RAKYAT NEWS, JAKARTA – Kementerian Perindustrian (Kemenperin) mengatakan bahwa pelaku industri merasa lebih khawatir terhadap kebijakan relaksasi impor daripada kenaikan tarif pajak pertambahan nilai (PPN) menjadi 12 persen.

Juru Bicara Kemenperin Febri Hendri Antoni Arif awalnya menyatakan bahwa pelaku industri manufaktur di Indonesia menganggap bahwa kenaikan tarif PPN menjadi 12 persen masih dapat diterima di sektor industri.

Selain itu, pemerintah juga telah mengeluarkan paket kebijakan ekonomi yang memberikan insentif, seperti pembebasan pajak penghasilan (PPh) bagi pekerja industri padat karya yang memiliki pendapatan di bawah Rp10 juta.

“Kami baca dari hasil penilaian optimisme pelaku usaha industri, namun demikian kami masih menerima laporan bahwa yang lebih ditakutkan oleh industri adalah kebijakan relaksasi impor dan pembatasan impor yang mengakibatkan pasar domestik banjir produk impor murah,” ujar Febri dalam konferensi pers di Kemenperin, Jakarta Selatan, Senin (30/12).

“Ini lebih ditakutkan oleh industri dibandingkan dengan kenaikan PPN 12 persen,” imbuhnya.

Menurut Febri, meskipun kenaikan tarif PPN dapat meningkatkan harga bahan baku, industri masih dapat menyesuaikan tarif dengan cara menurunkan utilisasi dan menaikkan harga jual produk manufakturnya.

Walaupun kenaikan tarif PPN dapat menyebabkan penurunan utilisasi sebesar 2 persen-3 persen, dampak tersebut dianggap tidak seberat dampak yang ditimbulkan oleh kebijakan relaksasi impor terhadap industri.

“Kalau kita bandingkan dengan kebijakan relaksasi impor atau pembatasan impor yang berakibat pada banjirnya pasar domestik karena produk impor, dampaknya itu lebih berat dibandingkan dengan kebijakan kenaikan PPN 12 persen,” tuturnya.

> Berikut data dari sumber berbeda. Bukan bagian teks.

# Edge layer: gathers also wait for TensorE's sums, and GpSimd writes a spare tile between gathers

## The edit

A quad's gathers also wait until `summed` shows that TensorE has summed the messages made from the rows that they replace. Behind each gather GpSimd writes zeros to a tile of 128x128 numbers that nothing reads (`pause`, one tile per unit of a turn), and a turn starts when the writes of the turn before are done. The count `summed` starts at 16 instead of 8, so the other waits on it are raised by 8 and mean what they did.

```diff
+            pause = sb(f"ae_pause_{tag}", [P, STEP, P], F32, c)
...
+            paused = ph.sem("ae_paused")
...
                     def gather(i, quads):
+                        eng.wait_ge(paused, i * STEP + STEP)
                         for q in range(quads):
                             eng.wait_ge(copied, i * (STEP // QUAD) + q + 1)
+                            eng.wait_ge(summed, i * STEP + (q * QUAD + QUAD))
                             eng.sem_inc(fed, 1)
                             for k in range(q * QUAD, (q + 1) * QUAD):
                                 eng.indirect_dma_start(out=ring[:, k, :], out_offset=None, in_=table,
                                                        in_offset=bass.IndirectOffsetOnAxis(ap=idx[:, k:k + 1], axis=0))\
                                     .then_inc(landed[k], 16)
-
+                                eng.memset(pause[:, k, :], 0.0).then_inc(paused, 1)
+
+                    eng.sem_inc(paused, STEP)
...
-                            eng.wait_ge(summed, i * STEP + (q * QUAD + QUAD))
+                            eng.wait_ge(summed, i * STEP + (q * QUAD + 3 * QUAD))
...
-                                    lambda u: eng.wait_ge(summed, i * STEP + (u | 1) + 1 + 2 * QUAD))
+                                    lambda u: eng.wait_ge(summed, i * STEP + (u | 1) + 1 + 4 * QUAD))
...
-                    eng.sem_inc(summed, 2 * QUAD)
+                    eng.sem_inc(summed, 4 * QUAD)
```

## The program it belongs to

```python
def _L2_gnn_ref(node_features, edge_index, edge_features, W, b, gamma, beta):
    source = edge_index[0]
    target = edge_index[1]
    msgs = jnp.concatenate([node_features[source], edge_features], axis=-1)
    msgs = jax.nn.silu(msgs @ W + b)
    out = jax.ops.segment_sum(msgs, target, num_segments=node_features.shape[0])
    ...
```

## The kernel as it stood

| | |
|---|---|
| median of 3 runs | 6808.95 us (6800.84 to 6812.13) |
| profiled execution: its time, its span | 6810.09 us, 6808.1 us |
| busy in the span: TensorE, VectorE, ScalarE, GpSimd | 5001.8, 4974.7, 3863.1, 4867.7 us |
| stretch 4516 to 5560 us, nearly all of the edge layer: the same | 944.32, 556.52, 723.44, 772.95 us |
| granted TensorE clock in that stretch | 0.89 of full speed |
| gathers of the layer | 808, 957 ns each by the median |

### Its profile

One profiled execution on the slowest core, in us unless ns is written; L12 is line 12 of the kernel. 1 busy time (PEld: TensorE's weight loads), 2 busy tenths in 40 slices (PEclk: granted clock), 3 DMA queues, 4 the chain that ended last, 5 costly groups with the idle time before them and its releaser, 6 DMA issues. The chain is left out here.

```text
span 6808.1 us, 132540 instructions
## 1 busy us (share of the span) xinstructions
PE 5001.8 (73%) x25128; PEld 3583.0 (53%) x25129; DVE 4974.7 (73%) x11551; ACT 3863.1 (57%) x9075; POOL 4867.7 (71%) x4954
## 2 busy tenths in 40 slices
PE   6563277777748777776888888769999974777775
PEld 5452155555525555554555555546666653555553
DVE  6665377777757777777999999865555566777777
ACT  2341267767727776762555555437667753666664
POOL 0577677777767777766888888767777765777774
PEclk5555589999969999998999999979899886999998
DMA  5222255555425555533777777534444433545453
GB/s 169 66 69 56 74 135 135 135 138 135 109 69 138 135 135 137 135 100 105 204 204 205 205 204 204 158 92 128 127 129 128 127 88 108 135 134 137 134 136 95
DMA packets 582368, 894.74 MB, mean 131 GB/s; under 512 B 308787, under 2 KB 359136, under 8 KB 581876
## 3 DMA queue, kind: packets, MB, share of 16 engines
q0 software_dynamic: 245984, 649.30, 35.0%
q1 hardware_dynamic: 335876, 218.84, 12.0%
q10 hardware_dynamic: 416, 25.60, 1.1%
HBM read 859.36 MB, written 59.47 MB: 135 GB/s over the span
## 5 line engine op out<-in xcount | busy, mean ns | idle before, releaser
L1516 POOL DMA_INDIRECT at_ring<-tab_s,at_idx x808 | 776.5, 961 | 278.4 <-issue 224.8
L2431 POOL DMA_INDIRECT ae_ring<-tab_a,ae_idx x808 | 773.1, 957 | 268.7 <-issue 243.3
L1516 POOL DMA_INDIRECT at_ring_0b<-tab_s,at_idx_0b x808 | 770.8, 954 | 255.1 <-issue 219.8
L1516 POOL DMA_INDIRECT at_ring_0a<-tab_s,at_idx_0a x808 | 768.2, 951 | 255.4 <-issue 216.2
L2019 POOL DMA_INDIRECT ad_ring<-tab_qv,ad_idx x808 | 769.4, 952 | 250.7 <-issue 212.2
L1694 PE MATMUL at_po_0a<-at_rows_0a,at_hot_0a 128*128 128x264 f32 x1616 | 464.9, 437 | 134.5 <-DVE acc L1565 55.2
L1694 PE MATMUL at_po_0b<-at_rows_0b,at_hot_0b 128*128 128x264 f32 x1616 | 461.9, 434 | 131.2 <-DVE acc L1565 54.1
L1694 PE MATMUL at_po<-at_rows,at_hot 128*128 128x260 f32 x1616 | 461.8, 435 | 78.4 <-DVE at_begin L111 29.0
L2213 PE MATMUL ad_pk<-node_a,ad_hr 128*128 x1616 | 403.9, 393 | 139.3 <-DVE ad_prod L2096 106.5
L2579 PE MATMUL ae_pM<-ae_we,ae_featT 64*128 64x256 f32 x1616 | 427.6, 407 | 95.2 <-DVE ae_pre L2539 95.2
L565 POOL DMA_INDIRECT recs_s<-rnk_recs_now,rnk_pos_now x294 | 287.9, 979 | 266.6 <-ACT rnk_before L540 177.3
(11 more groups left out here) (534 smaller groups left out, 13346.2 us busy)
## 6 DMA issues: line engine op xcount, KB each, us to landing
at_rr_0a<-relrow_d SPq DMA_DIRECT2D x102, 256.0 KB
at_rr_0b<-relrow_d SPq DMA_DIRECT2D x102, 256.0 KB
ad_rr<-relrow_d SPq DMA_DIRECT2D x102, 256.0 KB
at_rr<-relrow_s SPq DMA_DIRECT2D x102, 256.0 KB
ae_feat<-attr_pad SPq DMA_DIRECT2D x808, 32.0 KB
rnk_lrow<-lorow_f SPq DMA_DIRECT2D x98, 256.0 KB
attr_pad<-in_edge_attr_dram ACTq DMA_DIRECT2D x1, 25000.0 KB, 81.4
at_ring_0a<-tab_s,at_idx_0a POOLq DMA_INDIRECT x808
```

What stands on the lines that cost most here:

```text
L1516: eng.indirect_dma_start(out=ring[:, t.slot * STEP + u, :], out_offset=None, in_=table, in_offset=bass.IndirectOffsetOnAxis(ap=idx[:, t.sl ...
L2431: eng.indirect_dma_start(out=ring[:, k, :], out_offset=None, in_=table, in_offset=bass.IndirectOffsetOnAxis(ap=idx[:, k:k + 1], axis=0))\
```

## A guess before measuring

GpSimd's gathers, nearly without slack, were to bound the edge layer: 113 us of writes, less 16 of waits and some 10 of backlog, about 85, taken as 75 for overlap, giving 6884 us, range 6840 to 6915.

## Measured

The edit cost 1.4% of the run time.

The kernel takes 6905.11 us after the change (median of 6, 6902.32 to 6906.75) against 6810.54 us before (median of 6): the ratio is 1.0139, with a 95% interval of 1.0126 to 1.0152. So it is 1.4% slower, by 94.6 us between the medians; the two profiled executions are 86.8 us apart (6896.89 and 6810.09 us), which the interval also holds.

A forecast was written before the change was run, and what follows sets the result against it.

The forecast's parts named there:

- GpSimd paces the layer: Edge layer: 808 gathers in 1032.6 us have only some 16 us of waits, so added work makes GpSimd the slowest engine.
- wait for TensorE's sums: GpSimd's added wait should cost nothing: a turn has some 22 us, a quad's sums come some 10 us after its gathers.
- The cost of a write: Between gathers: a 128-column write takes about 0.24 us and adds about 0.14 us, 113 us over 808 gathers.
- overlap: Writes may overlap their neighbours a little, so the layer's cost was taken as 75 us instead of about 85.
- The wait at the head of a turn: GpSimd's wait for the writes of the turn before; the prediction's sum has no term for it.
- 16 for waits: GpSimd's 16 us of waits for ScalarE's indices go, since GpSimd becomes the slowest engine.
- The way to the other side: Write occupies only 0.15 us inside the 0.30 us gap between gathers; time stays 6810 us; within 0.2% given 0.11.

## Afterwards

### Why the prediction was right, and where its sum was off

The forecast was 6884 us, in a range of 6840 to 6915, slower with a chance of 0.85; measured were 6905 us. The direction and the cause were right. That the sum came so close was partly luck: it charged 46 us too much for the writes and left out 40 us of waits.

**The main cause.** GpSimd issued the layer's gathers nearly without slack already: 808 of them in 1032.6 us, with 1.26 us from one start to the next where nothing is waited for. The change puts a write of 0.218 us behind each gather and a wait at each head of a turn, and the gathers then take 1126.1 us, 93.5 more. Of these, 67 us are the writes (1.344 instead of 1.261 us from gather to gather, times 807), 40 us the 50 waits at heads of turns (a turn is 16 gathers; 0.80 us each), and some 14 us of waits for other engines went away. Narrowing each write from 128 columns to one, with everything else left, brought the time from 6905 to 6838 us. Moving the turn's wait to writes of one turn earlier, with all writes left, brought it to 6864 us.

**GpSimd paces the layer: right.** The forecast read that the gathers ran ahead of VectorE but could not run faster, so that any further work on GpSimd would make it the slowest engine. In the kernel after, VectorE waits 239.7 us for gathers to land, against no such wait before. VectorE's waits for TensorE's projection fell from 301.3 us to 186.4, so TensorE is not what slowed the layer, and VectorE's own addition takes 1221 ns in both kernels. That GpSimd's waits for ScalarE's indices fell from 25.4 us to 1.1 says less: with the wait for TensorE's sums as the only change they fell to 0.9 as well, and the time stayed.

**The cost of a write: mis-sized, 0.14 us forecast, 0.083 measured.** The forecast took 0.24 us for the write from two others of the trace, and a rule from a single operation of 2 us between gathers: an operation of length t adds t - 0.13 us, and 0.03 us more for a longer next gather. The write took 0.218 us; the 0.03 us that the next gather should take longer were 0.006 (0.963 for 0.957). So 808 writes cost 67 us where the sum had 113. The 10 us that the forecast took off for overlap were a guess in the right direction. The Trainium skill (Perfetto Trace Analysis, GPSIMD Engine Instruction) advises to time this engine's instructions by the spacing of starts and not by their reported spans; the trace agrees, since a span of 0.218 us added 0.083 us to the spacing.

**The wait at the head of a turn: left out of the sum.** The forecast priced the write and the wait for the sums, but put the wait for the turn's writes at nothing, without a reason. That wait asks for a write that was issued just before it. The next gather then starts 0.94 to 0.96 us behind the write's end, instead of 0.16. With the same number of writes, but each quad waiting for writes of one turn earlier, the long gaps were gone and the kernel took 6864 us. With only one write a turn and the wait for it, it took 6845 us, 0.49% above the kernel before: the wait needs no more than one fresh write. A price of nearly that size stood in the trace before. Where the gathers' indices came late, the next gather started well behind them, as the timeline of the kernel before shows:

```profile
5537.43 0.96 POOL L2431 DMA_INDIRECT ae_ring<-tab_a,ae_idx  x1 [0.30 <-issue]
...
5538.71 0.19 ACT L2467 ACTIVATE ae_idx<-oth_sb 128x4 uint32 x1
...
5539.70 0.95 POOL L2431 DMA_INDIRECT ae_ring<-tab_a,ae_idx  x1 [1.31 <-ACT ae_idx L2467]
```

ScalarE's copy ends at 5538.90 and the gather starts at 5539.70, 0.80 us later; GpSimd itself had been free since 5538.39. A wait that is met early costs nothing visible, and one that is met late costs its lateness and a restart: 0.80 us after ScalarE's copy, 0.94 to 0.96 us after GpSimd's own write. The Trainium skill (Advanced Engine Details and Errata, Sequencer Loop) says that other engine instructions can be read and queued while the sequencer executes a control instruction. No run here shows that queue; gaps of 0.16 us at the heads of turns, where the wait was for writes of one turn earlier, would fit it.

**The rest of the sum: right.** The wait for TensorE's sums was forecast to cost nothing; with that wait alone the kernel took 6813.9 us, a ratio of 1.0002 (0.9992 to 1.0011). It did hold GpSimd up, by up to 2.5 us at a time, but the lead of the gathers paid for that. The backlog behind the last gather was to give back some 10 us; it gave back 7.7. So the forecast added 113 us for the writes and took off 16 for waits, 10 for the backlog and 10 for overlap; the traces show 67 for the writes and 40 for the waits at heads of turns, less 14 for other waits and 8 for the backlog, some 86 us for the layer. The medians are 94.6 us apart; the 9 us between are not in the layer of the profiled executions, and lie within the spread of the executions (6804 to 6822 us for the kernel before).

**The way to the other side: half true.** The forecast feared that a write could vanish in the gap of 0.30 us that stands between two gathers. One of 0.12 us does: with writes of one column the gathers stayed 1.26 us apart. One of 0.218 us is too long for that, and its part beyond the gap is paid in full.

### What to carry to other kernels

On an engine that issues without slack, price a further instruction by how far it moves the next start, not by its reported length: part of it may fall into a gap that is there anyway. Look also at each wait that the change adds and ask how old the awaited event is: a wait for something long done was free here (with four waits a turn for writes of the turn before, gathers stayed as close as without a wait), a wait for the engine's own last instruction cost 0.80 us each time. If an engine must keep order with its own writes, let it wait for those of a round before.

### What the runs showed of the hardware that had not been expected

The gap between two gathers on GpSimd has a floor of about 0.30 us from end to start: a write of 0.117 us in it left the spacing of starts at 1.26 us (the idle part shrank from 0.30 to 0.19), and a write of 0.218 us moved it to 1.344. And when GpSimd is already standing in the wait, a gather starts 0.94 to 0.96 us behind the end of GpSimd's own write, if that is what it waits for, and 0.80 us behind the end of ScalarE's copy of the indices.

Febri memberikan contoh bahwa jika terdapat produk manufaktur dengan harga pokok penjualan (HPP) sebesar Rp50 ribu, dan dikenakan PPN 12 persen sehingga harga naik menjadi Rp56 ribu, hal tersebut masih dapat diantisipasi oleh pelaku industri.

Di sisi lain, dengan kebijakan pembatasan impor yang minim, misalnya dengan harga produk hanya Rp30 ribu, industri akan mengalami kesulitan menurunkan harga produk untuk dijual.

“Jadi kami melihat bahwa penurunan IKI (Indeks Kepercayaan Industri) pada bulan Desember masih disebabkan oleh adanya pemberlakuan kebijakan relaksasi impor, dan ini masih membayangi kinerja industri ke depan,” kata Febri.

“Jadi intinya bagi industri, lebih menakutkan kebijakan relaksasi impor dibandingkan dengan kenaikan PPN 12 persen. Apalagi kenaikan PPN 12 persen sudah ada paket kebijakan ekonomi yang mengantisipasi,” tegasnya lebih lanjut.

Selain itu, Febri juga mengungkapkan bahwa revisi kebijakan relaksasi impor sedang dalam proses pembahasan.

“Sedang dalam proses, kebijakan relaksasi impor lagi dalam proses pembahasan,” ucapnya.